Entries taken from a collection

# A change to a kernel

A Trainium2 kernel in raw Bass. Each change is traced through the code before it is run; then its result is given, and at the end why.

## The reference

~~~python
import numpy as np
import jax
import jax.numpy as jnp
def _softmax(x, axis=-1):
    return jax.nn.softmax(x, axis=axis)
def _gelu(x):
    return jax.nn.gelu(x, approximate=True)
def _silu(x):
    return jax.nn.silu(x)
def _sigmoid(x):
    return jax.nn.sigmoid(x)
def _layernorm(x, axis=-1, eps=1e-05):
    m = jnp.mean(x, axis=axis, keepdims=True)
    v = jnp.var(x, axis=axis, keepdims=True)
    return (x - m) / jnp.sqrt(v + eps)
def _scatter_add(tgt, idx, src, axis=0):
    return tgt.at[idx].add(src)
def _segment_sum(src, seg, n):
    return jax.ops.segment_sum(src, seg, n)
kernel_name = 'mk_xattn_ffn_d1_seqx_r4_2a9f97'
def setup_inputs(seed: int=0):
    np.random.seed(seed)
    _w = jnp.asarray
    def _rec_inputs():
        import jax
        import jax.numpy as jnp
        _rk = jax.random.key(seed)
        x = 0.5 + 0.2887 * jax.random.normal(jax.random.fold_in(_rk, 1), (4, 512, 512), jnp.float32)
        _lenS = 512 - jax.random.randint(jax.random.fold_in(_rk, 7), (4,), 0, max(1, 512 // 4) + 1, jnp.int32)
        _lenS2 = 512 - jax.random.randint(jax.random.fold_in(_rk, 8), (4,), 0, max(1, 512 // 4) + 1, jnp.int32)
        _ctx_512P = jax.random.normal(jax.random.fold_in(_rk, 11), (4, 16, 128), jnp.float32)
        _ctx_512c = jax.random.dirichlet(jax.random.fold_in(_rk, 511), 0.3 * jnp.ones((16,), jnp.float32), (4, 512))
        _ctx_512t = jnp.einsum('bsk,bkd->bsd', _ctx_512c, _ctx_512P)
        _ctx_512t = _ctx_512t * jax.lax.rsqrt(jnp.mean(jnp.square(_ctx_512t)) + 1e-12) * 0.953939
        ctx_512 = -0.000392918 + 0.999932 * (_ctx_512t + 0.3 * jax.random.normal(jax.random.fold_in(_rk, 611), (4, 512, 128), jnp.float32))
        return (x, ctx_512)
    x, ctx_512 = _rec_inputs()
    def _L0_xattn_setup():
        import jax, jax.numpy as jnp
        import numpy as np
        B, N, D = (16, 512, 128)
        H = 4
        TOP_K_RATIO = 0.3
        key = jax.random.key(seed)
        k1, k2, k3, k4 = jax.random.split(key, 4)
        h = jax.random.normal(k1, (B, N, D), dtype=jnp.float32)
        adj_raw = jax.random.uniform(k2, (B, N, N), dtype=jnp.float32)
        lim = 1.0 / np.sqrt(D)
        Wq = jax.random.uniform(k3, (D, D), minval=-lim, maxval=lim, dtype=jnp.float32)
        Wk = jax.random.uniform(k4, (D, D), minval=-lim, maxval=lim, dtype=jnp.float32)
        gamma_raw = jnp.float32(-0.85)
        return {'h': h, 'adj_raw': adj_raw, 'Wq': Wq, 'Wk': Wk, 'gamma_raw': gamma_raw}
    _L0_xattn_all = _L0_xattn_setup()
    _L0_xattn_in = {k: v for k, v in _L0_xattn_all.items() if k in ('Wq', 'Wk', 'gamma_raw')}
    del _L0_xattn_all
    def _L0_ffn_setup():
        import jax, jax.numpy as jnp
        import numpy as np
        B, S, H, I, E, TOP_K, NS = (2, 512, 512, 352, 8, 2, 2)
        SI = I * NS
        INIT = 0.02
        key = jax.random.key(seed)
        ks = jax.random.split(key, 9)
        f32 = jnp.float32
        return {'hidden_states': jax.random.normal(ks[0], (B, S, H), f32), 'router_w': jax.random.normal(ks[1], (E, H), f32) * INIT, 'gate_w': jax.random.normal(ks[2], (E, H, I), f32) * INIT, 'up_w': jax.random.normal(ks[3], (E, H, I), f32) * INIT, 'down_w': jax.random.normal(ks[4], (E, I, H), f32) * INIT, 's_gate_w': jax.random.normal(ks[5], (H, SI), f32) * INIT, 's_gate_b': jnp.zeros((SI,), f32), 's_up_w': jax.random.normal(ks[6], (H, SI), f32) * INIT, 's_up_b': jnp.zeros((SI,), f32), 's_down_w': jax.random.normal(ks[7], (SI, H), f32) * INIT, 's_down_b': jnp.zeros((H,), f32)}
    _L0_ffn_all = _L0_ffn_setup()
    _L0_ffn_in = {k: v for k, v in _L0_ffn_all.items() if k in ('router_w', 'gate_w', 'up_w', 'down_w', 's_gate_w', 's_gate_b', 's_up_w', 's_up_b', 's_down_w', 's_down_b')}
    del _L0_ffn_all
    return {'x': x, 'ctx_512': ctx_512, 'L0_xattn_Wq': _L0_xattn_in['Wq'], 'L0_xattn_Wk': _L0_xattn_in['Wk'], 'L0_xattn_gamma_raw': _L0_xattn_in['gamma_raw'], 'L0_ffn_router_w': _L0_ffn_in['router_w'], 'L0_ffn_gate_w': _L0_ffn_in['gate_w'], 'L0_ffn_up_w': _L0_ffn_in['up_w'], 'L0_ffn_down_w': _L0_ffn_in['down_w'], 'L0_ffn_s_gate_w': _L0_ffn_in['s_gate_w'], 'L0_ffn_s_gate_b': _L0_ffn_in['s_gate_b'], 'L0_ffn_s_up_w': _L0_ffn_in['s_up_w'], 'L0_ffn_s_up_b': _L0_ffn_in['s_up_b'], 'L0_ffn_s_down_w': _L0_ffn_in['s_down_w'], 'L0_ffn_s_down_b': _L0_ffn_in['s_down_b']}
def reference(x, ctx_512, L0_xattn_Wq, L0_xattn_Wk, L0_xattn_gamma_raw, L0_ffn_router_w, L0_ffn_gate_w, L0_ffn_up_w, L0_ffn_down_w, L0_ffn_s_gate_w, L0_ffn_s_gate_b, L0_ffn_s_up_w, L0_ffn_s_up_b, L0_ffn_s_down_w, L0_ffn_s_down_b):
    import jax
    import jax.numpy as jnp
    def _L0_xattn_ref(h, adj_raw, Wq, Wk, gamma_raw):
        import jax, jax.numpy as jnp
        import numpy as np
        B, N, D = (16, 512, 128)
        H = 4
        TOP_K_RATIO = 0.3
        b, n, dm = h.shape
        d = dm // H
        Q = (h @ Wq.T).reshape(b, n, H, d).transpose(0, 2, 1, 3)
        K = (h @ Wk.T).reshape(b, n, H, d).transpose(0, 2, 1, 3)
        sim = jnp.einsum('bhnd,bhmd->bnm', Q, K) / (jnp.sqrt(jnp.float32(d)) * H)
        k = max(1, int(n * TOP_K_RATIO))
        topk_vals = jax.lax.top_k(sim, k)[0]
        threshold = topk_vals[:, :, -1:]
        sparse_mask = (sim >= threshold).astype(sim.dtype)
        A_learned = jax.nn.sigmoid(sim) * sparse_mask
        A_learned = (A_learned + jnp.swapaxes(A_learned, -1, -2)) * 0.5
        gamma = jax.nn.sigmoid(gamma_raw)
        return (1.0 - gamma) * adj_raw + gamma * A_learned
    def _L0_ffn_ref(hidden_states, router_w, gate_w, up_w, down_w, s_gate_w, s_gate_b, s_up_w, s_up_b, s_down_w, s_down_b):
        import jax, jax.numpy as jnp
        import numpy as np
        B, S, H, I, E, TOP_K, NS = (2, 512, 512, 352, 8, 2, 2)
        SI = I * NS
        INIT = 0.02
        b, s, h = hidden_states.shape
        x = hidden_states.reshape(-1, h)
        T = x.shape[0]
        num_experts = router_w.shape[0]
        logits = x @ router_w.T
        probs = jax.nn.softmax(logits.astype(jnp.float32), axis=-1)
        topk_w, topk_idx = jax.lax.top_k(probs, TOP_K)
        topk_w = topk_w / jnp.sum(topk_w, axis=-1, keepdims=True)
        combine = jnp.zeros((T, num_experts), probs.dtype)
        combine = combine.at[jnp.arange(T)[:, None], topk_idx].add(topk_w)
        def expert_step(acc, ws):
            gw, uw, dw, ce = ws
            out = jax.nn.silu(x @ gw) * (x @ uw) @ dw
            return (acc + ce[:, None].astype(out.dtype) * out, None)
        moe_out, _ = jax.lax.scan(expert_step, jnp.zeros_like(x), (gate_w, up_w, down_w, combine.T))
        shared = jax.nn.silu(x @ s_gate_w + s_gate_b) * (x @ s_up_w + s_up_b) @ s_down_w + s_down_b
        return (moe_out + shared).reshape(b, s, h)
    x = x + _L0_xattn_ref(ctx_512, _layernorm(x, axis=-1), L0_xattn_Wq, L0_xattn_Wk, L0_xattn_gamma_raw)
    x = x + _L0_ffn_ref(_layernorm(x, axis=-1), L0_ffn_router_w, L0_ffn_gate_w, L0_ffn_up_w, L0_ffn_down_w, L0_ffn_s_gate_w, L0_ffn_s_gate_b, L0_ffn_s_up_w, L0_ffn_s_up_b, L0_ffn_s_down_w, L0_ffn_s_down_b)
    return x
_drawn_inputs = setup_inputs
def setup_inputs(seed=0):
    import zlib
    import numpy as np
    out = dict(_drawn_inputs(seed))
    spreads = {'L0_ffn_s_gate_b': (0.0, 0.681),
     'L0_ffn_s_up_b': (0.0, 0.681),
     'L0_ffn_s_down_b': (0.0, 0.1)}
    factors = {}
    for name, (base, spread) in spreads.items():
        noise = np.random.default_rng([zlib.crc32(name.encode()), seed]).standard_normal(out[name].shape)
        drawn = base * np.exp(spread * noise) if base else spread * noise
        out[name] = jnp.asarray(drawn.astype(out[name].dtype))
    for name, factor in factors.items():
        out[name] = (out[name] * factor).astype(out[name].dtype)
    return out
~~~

**Instructions for the task:** Nothing but an exact copy of the lines from the first one above through the line holding "return jax.nn.sigmoid(x)" should be returned.

**Exercise solution:**
# A change to a kernel

A Trainium2 kernel in raw Bass. Each change is traced through the code before it is run; then its result is given, and at the end why.

## The reference

~~~python
import numpy as np
import jax
import jax.numpy as jnp
def _softmax(x, axis=-1):
    return jax.nn.softmax(x, axis=axis)
def _gelu(x):
    return jax.nn.gelu(x, approximate=True)
def _silu(x):
    return jax.nn.silu(x)
def _sigmoid(x):
    return jax.nn.sigmoid(x)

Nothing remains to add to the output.